Exercise requirements
Starting at the line that contains "q_update(b, k)", return every line through the end of the entries below, exactly and with nothing else.

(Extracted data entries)
-- Opening Marker --

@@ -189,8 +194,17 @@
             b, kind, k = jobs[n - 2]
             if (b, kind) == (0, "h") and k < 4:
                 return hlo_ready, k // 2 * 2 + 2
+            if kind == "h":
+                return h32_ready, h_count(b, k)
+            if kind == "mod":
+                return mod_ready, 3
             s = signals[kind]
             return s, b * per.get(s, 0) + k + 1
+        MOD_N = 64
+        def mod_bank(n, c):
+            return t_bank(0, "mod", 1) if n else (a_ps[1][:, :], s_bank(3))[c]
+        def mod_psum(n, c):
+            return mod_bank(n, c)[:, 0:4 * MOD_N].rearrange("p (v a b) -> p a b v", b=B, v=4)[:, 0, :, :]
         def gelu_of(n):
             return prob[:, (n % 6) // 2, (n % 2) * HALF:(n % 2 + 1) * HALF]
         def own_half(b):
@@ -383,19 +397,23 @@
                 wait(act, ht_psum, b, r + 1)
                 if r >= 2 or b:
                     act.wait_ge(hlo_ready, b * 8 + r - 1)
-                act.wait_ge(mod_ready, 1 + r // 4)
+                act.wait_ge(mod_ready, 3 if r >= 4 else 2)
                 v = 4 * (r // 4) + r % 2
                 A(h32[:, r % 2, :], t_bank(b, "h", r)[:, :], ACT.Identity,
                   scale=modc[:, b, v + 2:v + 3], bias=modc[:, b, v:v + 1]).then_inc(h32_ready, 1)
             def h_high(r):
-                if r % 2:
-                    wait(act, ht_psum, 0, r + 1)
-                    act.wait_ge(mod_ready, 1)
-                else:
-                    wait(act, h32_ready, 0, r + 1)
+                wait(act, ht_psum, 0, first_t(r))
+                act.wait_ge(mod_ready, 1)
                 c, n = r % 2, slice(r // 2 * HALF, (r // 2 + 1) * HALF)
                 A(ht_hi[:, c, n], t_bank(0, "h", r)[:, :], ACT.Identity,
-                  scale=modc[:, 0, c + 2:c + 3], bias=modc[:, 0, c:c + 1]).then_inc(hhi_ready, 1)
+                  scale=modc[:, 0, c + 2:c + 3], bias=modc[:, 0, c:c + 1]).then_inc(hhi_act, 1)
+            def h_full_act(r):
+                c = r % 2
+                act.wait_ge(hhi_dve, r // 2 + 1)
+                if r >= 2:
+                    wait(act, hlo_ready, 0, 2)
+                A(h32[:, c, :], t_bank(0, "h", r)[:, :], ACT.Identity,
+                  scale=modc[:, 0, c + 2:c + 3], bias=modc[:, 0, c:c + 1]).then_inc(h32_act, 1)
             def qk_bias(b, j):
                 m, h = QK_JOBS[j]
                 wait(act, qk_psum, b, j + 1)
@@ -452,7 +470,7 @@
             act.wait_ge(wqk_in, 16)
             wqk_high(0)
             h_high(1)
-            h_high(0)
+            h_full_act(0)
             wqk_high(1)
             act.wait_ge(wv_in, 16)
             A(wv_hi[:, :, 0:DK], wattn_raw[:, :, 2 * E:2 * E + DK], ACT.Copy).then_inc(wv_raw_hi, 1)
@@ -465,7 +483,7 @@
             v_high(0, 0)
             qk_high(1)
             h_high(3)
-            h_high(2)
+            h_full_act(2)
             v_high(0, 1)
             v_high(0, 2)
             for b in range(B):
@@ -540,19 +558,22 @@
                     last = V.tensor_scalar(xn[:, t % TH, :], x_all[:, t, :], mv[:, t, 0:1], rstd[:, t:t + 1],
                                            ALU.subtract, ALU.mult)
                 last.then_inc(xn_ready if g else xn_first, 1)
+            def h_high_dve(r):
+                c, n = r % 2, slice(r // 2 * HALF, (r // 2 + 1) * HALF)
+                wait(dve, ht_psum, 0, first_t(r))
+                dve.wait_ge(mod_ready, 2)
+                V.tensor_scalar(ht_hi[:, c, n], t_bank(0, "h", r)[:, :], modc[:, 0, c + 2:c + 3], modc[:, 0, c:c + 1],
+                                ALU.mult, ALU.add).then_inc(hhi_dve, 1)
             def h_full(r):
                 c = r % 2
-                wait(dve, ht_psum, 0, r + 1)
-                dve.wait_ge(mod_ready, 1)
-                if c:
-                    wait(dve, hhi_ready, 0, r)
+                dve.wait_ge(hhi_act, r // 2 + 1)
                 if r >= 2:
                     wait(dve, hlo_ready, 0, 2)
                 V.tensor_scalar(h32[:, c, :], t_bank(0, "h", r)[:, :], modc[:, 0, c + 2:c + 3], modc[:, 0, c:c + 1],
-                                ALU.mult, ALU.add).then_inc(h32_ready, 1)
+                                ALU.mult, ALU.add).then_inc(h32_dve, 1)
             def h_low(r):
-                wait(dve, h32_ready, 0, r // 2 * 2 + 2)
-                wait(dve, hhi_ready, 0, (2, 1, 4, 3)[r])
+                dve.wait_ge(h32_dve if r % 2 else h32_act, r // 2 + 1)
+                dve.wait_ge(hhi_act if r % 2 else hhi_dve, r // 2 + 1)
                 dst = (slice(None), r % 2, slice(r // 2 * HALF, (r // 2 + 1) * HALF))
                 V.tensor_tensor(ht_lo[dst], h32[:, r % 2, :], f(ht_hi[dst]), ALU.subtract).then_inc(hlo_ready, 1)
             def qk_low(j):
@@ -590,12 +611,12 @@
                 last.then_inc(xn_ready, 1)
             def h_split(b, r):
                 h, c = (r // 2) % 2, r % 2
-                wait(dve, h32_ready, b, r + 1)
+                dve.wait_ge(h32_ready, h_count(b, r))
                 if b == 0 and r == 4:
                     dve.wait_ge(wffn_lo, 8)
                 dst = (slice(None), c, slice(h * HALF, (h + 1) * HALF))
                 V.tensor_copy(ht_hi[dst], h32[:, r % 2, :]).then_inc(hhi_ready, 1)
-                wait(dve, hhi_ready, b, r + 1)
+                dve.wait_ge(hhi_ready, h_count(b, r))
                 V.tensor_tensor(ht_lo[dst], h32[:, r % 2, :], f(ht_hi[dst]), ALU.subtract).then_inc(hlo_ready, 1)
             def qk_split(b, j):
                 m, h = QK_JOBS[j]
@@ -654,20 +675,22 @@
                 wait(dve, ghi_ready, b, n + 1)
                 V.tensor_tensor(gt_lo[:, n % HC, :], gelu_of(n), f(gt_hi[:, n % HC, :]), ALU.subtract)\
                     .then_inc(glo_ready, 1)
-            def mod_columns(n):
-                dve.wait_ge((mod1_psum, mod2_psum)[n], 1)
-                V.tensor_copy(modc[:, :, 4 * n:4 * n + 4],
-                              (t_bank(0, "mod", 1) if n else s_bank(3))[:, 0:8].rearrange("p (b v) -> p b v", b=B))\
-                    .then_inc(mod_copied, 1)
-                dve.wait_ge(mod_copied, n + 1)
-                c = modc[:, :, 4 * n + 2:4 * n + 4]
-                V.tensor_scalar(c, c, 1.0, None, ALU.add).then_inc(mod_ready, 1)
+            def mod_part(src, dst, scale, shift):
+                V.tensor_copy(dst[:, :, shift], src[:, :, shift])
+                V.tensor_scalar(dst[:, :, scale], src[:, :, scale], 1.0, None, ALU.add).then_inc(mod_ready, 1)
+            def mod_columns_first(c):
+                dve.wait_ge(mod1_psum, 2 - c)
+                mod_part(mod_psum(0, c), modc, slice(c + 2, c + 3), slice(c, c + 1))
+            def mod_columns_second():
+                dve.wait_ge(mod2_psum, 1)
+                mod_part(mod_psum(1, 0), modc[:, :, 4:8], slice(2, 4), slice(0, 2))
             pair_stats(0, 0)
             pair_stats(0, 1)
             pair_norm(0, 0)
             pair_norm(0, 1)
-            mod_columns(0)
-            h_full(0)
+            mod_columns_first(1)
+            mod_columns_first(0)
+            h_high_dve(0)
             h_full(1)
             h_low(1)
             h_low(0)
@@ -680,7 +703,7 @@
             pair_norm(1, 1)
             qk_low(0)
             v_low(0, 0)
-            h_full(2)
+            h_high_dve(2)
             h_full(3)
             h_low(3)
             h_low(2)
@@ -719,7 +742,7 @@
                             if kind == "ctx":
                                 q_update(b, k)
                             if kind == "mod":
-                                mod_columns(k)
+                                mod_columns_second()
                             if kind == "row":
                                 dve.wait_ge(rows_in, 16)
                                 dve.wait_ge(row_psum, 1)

-- Closing Marker --

Output of the task
                                 q_update(b, k)
                             if kind == "mod":
-                                mod_columns(k)
+                                mod_columns_second()
                             if kind == "row":
                                 dve.wait_ge(rows_in, 16)
                                 dve.wait_ge(row_psum, 1)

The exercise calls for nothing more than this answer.